It is a moral imperative to make sure that short-sighted class warfare does not cut off the nose to spite the face by destroying this work under the guise of egalitarianism, because we can not turn on a dime and immediately grant it to everyone on day one. Yes, the rich will get it first. We need to ensure that market mechanisms remain functional and that they end up subsidizing the research the rest of us need. If we build gates and walls, they'll just end up captured in a heartbeat. Don't let them be built.

(Once the market has chewed on it and made it as cheap as possible, consider subsidizing it or something, but for the love of Life itself, don't break the market and destroy the research before it even happens. Seemingly suboptimal situations may need to be relatively briefly tolerated to make sure this happens at all.)

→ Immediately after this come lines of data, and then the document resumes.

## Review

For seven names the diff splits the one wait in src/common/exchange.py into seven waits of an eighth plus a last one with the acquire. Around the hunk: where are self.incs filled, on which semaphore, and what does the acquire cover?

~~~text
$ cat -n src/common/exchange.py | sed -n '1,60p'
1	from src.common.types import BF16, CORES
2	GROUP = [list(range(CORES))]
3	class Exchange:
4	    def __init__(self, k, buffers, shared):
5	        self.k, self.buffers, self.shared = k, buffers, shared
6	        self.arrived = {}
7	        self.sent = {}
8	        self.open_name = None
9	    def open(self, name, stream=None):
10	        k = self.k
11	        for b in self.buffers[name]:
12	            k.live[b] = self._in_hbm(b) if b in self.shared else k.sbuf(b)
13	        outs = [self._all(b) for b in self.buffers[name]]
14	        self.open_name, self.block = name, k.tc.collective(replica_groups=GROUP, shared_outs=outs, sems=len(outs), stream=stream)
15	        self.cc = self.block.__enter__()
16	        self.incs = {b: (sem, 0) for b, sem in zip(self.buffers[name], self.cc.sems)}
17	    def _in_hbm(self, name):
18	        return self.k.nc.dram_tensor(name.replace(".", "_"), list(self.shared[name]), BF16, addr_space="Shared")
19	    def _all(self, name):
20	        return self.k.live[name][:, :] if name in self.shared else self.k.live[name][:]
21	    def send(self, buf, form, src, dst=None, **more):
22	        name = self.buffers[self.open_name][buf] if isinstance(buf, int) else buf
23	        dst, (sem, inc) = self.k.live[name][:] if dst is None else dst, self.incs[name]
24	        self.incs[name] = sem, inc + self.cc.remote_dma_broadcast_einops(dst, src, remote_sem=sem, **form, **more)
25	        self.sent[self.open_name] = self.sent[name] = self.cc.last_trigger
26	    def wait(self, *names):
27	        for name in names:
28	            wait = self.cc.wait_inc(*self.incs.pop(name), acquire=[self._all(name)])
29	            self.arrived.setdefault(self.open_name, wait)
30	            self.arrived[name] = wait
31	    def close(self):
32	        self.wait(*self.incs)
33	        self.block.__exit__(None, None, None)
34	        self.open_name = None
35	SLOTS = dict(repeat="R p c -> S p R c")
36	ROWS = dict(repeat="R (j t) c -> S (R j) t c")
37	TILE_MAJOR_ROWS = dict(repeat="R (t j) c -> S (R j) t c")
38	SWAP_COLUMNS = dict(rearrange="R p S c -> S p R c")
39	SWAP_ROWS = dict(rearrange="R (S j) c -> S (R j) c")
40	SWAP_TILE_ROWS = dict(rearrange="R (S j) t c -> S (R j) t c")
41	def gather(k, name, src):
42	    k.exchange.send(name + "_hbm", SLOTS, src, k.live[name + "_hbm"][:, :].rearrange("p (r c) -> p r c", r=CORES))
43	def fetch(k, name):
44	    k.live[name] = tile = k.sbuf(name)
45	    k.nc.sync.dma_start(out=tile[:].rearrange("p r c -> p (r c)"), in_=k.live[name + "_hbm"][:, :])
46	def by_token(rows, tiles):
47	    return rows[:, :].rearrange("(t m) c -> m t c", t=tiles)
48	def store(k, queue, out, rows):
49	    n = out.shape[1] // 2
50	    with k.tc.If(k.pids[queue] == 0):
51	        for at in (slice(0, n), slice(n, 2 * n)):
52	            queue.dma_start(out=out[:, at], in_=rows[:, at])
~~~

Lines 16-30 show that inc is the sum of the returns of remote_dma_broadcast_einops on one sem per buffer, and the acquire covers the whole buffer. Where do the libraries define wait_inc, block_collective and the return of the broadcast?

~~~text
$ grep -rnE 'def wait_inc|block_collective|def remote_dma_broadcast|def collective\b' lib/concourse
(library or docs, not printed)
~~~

I have no problem with free market capitalism, if it's fair. But some think that companies like Genetech exploit the rules around patents and intellectual property at the expense of people's lives and receive preferential status.

There's a difference between making your money back to cover the cost of research and development while making a profit, and plain old greed. A 20 year lifetime on a patent with a 3-7 year window of exclusivity means you might be dead before you can afford treatment. That's one of the ethical issues that we will hopefully address in a sane and logical way as we move forward. How much money should one be able to make if they are adding days to your life?

I do agree that this type of thing may be helpful to humanity. I just cast a skeptical eye knowing how the drug industry has worked in the past.


Bear in mind I consider everything you just said to themselves be failures to allow for a free market. Patents are government monopolies, not creations of a free market.

(To which the natural next slur is "Oh, you want no regulation then?" No, I strongly believe a free market requires some basic maintenance to harness properly, and I'm a particular fan of internalizing externalities via government action. However, virtually by definition, if patents are being "abused", that is not maintenance; that's sand in the gears.)

I consider the idea that we live in some sort of anarchic free market wonderland today to be nothing more than propaganda, used by those who want to use government to take even more control over your life. There's very few free segments of the modern market that are even remotely free; they simply aren't as centrally managed and regulated as they could be.


> I have no problem with free market capitalism, if it's fair.

Free market capitalism isn't fair. All the dynamics and mechanics of capitalism have nothing to do with fairness.


I should have qualified that statement more. What I meant was I am against rigging the system and cronyism. "Free market" was the wrong term. I prefer a market that is overlooked by society, with the authority given to government. It's a balance that is still unfair in a lot of aspects of course, because with a winner there is a loser. But the fairness comes in the fact that anyone can be a winner. We're still working on that obviously.


Overseen also. Overlooked? Well.. that already happens.


But what about generation warfare?

Imagine having to live in a world where all the positions of power are permanently occupied by people from the generation of your great-grandparents.


You mean, that there might be a war between the 150 year olds and the 250 year olds? Sign me up! I don't even care for which side!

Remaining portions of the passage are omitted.